=== Information given ===
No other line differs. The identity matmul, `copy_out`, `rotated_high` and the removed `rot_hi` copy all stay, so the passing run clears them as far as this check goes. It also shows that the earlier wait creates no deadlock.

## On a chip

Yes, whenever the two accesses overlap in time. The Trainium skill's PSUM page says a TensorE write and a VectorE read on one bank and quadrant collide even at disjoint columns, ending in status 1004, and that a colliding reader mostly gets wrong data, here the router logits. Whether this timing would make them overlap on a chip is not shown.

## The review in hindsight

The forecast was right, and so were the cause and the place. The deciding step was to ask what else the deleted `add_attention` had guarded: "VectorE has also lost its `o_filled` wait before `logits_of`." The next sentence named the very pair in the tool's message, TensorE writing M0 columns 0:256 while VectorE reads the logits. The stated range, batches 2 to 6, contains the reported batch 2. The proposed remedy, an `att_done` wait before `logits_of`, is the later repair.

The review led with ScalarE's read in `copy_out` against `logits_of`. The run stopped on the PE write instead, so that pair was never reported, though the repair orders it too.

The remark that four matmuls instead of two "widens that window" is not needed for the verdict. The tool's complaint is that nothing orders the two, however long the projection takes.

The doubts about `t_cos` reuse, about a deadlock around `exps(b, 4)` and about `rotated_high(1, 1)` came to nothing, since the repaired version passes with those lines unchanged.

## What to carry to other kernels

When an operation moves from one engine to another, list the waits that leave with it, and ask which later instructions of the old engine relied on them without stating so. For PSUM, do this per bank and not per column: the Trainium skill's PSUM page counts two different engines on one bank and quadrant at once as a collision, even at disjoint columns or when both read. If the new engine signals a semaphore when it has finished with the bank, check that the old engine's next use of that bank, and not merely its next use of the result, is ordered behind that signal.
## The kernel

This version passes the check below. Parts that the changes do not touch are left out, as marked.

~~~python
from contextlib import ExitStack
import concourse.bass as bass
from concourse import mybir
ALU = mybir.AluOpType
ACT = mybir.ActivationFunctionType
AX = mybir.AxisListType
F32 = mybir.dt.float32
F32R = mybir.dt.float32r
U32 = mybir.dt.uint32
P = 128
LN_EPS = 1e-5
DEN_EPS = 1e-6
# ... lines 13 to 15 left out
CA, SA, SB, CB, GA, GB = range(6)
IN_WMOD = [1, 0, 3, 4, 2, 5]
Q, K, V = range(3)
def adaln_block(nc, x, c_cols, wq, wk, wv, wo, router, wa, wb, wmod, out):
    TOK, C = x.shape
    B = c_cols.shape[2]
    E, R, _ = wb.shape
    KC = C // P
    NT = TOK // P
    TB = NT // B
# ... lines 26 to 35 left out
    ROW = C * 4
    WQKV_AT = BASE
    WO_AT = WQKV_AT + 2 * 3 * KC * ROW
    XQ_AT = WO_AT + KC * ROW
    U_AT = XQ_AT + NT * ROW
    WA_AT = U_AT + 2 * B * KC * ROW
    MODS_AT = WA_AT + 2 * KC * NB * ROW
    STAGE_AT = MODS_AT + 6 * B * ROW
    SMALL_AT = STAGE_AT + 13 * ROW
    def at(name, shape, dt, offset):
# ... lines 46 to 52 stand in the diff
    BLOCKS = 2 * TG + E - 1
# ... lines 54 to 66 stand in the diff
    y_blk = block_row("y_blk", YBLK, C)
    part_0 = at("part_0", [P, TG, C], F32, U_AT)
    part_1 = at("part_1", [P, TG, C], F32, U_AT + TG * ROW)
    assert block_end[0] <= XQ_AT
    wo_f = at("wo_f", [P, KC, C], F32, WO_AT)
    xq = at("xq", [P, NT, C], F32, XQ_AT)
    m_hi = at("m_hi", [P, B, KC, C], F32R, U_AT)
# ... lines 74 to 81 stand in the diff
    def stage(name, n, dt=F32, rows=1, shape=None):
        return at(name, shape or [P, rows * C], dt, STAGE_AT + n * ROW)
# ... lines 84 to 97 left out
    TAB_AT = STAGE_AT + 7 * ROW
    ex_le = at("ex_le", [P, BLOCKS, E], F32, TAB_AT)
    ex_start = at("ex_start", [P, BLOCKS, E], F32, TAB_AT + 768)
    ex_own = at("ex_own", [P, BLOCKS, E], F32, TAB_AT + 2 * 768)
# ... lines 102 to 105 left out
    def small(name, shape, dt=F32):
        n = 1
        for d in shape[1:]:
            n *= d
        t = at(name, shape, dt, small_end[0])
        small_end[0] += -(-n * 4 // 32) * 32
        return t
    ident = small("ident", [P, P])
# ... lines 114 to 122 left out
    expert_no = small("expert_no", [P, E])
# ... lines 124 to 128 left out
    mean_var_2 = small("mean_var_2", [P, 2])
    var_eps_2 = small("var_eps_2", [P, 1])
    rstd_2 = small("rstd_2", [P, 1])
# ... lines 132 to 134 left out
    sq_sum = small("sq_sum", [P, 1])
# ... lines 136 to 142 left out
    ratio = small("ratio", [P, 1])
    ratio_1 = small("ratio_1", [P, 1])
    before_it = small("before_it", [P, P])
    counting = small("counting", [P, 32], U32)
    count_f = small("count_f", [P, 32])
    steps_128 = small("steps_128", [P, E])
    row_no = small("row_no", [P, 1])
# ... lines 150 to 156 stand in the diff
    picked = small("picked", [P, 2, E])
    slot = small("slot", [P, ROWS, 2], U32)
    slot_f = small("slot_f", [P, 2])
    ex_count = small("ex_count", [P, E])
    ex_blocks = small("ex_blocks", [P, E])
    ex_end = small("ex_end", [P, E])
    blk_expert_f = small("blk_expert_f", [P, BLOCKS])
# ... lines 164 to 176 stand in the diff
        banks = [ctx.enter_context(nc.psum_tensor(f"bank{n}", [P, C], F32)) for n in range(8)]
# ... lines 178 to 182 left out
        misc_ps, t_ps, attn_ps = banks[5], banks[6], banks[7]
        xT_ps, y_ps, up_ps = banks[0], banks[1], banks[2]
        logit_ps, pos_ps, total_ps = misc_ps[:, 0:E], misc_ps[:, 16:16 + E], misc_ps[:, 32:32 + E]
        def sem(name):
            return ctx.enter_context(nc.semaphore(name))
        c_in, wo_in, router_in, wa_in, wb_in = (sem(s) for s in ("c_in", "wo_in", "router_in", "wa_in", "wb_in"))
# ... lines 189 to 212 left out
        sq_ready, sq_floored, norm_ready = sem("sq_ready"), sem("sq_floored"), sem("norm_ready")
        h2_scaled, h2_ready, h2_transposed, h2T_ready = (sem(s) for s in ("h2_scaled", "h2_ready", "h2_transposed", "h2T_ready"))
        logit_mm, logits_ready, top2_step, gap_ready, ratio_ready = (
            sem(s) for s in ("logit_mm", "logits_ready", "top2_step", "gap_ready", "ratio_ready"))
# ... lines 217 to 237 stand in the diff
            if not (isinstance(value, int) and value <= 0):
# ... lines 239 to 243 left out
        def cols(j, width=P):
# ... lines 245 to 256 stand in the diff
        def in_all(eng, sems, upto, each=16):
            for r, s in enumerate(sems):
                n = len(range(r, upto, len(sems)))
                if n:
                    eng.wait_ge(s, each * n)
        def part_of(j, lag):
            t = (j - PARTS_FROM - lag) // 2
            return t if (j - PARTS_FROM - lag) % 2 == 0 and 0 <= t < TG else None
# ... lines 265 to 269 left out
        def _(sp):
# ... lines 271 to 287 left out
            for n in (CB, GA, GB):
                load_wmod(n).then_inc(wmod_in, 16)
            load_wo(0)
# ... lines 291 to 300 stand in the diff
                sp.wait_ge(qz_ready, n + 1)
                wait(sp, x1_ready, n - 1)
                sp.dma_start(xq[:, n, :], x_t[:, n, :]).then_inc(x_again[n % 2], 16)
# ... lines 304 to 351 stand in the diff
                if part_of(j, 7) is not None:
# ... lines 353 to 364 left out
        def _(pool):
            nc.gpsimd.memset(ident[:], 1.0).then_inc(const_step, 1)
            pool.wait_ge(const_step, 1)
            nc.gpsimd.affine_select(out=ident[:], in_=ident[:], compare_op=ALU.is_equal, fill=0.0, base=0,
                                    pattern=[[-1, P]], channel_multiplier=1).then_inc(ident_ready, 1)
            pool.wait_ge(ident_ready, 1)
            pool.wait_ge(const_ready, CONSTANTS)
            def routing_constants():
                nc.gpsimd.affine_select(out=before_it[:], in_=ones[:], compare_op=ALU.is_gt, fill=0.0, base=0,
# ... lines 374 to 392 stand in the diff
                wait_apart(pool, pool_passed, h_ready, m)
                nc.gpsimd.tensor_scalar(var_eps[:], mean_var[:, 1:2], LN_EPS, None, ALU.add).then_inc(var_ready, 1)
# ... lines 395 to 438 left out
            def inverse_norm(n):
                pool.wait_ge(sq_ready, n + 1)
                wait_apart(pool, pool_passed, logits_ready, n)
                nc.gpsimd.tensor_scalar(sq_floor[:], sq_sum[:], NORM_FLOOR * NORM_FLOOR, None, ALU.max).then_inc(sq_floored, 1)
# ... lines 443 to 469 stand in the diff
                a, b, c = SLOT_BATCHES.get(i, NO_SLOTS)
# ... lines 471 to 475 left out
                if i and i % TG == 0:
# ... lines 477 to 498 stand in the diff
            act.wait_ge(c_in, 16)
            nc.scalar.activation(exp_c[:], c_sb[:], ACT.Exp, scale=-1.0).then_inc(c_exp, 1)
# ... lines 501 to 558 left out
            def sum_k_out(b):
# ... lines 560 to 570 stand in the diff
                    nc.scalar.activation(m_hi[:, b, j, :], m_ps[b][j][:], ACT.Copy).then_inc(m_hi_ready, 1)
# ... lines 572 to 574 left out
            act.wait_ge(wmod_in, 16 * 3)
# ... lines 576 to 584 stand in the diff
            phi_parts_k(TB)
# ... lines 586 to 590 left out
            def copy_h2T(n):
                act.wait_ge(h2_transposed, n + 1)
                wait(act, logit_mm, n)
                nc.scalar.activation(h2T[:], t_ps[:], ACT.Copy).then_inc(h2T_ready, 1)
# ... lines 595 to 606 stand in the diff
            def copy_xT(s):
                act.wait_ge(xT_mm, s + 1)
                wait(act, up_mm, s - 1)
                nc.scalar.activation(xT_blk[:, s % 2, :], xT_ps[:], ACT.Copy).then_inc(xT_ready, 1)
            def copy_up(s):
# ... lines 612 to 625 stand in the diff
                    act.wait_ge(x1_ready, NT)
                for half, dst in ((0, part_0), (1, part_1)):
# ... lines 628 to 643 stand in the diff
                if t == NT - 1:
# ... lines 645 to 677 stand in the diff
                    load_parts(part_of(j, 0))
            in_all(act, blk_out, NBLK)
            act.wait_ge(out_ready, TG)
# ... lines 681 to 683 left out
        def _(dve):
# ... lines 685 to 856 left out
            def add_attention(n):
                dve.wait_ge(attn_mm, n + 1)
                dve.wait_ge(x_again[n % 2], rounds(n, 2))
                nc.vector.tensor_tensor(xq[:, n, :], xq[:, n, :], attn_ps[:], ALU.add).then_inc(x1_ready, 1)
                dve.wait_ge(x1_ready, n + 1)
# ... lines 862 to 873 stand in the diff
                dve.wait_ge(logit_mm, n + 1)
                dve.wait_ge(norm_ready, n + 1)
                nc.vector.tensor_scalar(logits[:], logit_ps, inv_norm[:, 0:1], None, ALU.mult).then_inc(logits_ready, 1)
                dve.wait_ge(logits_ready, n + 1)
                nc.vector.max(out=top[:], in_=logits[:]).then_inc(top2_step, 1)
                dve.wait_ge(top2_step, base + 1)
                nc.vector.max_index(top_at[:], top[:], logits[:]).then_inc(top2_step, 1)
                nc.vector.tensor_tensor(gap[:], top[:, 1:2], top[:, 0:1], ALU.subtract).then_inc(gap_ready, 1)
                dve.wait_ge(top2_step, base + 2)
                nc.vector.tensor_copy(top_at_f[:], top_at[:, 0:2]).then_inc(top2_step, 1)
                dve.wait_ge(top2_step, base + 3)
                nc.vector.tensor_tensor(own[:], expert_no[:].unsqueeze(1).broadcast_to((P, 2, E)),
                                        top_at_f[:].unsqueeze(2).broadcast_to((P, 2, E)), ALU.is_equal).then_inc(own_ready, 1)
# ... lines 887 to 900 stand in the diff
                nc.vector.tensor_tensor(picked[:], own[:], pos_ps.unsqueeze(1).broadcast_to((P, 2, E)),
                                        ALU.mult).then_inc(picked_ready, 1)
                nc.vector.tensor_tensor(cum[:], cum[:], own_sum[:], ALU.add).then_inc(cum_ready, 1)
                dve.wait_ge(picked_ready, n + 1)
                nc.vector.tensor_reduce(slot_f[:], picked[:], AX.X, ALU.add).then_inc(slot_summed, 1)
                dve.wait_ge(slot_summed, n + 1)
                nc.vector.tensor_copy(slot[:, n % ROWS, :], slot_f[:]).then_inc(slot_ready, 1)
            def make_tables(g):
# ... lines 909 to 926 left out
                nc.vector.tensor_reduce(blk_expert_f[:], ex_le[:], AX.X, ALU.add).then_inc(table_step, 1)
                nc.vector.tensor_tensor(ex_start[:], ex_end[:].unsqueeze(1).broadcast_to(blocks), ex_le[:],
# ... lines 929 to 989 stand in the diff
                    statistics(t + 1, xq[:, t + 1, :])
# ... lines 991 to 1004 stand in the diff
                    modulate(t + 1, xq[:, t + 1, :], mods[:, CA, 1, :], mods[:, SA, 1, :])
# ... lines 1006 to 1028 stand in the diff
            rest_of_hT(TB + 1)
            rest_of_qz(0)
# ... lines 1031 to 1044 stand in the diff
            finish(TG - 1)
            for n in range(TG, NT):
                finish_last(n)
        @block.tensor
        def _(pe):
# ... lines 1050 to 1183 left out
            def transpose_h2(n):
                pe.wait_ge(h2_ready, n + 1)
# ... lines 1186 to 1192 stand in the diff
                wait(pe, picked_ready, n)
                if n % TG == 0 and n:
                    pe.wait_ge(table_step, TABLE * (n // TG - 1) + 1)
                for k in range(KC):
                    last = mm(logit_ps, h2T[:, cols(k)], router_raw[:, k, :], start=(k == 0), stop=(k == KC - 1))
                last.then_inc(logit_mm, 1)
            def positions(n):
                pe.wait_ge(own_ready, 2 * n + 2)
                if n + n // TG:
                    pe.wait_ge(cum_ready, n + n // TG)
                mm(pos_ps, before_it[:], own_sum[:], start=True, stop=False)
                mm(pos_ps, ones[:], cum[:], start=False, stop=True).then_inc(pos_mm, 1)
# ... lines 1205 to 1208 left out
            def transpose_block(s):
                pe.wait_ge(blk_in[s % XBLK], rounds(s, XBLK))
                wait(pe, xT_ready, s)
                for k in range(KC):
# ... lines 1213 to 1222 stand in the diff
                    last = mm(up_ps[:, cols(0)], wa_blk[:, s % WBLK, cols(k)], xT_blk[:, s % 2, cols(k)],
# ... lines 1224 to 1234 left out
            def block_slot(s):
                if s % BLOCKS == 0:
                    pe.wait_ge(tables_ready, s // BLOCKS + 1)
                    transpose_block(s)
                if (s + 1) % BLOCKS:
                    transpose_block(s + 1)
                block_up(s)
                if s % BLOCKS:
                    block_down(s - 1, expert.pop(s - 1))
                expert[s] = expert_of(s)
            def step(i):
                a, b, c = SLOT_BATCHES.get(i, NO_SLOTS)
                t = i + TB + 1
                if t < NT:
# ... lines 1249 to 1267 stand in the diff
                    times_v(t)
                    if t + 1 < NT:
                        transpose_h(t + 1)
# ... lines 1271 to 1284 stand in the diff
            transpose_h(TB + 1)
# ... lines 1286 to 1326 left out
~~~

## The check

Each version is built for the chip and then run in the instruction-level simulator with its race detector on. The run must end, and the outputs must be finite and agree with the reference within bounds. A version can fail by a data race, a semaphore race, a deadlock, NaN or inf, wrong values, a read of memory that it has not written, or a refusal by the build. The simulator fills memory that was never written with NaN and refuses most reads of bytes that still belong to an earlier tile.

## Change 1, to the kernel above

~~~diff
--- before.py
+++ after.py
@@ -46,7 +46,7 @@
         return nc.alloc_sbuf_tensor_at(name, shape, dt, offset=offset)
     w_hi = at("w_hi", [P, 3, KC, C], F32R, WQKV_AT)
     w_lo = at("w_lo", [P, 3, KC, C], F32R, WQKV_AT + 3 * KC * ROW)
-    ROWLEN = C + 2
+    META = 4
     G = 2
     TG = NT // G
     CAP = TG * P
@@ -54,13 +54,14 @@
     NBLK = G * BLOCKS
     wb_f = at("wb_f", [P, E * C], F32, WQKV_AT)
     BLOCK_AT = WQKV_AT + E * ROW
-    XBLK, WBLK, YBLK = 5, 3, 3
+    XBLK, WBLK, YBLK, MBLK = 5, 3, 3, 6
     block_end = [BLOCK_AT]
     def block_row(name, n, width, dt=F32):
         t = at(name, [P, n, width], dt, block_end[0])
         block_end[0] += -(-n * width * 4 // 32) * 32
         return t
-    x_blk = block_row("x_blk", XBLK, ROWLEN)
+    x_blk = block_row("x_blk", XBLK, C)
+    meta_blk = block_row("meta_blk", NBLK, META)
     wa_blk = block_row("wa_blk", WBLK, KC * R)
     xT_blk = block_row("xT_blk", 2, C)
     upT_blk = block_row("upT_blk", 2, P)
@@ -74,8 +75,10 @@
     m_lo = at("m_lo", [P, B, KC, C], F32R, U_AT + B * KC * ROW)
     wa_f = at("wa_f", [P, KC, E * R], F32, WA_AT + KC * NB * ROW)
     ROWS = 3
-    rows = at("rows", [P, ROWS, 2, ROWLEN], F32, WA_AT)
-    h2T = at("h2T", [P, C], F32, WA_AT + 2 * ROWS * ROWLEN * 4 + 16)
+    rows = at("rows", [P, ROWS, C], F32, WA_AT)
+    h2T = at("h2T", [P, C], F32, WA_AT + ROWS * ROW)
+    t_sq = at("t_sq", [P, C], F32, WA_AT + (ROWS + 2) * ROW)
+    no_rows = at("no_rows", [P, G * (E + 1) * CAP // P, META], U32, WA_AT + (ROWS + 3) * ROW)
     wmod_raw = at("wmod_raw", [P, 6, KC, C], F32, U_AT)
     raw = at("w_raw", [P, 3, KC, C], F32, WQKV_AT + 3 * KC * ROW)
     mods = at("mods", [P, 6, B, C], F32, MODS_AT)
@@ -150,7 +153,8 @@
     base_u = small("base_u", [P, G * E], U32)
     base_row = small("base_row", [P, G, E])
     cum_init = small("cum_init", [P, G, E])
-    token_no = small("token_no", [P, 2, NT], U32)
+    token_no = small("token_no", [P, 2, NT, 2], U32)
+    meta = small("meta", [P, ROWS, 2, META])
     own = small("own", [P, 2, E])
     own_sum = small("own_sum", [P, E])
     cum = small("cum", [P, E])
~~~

=== Work request ===
Go through the entries above, and wherever a line holds the word "nothing", copy that line.

=== Written answer ===
The remark that four matmuls instead of two "widens that window" is not needed for the verdict. The tool's complaint is that nothing orders the two, however long the projection takes.
The doubts about `t_cos` reuse, about a deadlock around `exps(b, 4)` and about `rotated_high(1, 1)` came to nothing, since the repaired version passes with those lines unchanged.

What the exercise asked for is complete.